Understanding which RCD has the greatest effect in DIC would help prioritize which pathway to be preferentially blocked. Necrosis and necroptosis may have a greater responsibility in the pathogenesis of DIC compared to apoptosis[59]. However, ferroptosis and apoptosis also play important roles as well[54]. Evidently, identifying which pathways have the greatest responsibility in the pathogenesis of DIC requires further study.
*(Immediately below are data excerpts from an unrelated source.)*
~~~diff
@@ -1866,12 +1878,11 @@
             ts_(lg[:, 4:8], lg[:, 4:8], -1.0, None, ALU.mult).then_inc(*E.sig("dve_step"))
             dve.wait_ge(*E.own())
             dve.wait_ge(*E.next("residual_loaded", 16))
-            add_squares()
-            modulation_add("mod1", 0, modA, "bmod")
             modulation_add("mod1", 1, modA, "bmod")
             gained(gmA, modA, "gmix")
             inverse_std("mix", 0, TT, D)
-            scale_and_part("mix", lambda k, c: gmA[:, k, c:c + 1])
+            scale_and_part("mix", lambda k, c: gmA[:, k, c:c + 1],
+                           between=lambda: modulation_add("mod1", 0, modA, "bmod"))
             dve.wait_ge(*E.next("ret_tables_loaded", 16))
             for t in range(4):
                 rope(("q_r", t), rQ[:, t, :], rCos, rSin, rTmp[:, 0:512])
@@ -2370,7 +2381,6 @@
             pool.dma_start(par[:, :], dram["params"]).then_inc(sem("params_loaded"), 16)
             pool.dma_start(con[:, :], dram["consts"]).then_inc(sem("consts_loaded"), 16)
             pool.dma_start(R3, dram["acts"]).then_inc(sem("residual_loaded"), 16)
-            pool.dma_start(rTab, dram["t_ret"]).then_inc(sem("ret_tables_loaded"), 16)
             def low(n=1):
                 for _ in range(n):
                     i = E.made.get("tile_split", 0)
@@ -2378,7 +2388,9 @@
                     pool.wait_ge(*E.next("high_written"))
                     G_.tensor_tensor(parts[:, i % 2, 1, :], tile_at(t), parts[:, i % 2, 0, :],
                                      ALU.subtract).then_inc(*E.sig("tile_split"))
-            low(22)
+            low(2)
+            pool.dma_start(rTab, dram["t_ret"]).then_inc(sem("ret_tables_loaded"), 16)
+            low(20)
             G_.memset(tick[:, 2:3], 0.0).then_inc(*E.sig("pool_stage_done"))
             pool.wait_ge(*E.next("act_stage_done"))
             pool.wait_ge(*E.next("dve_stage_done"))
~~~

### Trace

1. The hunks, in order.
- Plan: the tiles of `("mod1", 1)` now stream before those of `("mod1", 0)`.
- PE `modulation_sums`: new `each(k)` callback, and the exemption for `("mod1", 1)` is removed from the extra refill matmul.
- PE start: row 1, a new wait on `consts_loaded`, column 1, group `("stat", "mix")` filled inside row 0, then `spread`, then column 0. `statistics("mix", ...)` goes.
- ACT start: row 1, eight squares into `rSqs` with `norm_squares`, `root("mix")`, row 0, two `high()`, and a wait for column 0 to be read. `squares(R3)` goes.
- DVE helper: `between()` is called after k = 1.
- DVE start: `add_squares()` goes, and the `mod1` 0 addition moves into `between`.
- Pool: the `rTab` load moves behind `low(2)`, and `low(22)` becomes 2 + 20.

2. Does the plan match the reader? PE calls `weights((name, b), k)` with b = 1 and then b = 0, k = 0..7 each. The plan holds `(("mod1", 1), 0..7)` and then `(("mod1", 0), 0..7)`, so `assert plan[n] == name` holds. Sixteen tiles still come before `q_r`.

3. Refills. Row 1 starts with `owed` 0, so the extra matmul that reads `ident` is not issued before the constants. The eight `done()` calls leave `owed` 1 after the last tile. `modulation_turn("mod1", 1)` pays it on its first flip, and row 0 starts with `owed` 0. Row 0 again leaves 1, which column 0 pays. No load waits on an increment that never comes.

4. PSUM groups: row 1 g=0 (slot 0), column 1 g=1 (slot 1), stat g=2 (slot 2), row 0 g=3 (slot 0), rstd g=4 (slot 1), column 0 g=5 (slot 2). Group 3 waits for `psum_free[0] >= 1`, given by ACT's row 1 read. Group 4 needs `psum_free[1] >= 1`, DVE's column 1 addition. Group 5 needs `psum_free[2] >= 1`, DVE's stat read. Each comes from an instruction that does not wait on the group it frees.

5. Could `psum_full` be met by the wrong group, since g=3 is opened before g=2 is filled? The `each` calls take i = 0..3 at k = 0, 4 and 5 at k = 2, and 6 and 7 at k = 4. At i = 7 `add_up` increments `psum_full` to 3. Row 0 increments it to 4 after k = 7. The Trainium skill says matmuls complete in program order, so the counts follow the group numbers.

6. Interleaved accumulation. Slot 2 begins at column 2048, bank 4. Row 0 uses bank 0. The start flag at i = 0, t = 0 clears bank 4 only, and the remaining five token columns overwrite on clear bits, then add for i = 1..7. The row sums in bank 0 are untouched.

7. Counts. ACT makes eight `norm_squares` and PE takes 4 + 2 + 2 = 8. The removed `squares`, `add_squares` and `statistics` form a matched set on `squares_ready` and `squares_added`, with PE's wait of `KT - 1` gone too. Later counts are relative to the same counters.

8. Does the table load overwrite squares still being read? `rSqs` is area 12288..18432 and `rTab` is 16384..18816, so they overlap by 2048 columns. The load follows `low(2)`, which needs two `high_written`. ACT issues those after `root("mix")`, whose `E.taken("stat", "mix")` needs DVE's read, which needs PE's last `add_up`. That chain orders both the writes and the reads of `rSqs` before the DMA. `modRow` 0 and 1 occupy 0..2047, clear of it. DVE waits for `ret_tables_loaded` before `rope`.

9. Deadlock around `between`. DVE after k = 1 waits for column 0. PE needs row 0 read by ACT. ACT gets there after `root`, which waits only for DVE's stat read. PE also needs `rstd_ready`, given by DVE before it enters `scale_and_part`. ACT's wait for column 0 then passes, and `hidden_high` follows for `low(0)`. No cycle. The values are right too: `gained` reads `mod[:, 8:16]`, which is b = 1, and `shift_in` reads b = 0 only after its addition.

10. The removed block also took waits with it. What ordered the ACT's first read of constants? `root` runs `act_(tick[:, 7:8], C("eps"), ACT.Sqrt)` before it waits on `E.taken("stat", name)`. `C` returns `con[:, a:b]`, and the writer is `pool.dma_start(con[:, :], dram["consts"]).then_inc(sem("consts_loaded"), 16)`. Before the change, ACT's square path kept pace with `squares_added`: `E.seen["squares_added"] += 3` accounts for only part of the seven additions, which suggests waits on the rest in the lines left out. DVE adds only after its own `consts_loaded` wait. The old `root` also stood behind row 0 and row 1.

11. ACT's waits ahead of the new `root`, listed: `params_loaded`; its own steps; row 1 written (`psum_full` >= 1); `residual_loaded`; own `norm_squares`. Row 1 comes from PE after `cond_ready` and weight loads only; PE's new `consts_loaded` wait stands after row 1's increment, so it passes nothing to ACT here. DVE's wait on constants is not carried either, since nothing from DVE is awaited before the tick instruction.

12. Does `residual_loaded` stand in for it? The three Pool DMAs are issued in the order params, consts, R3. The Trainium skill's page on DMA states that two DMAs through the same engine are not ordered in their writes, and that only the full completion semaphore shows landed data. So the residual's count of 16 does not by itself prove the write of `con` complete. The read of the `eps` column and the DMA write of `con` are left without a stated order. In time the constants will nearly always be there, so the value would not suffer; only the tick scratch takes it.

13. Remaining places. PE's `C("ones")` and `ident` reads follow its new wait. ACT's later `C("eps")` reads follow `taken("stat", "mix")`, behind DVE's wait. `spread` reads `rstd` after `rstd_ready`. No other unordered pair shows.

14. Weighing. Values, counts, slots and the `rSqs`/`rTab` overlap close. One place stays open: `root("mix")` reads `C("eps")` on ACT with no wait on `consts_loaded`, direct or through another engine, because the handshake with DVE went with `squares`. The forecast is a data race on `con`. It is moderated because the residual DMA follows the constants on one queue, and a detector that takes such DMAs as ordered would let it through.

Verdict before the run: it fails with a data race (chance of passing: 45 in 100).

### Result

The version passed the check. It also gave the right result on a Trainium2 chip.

Novel RCD pathways are continuously emerging and new key players within RCD pathways are also being discovered. Studying RCD pathways involved in DIC has led to significant advances in our understanding of the complex molecular pathogenesis of this important adverse drug reaction, and it is likely that there will be many future advances in this field. As our knowledge of the most important pathways involved in DIC continues to advance we will be better positioned to both test for cardiotoxicity and devise new approaches to protect against DIC.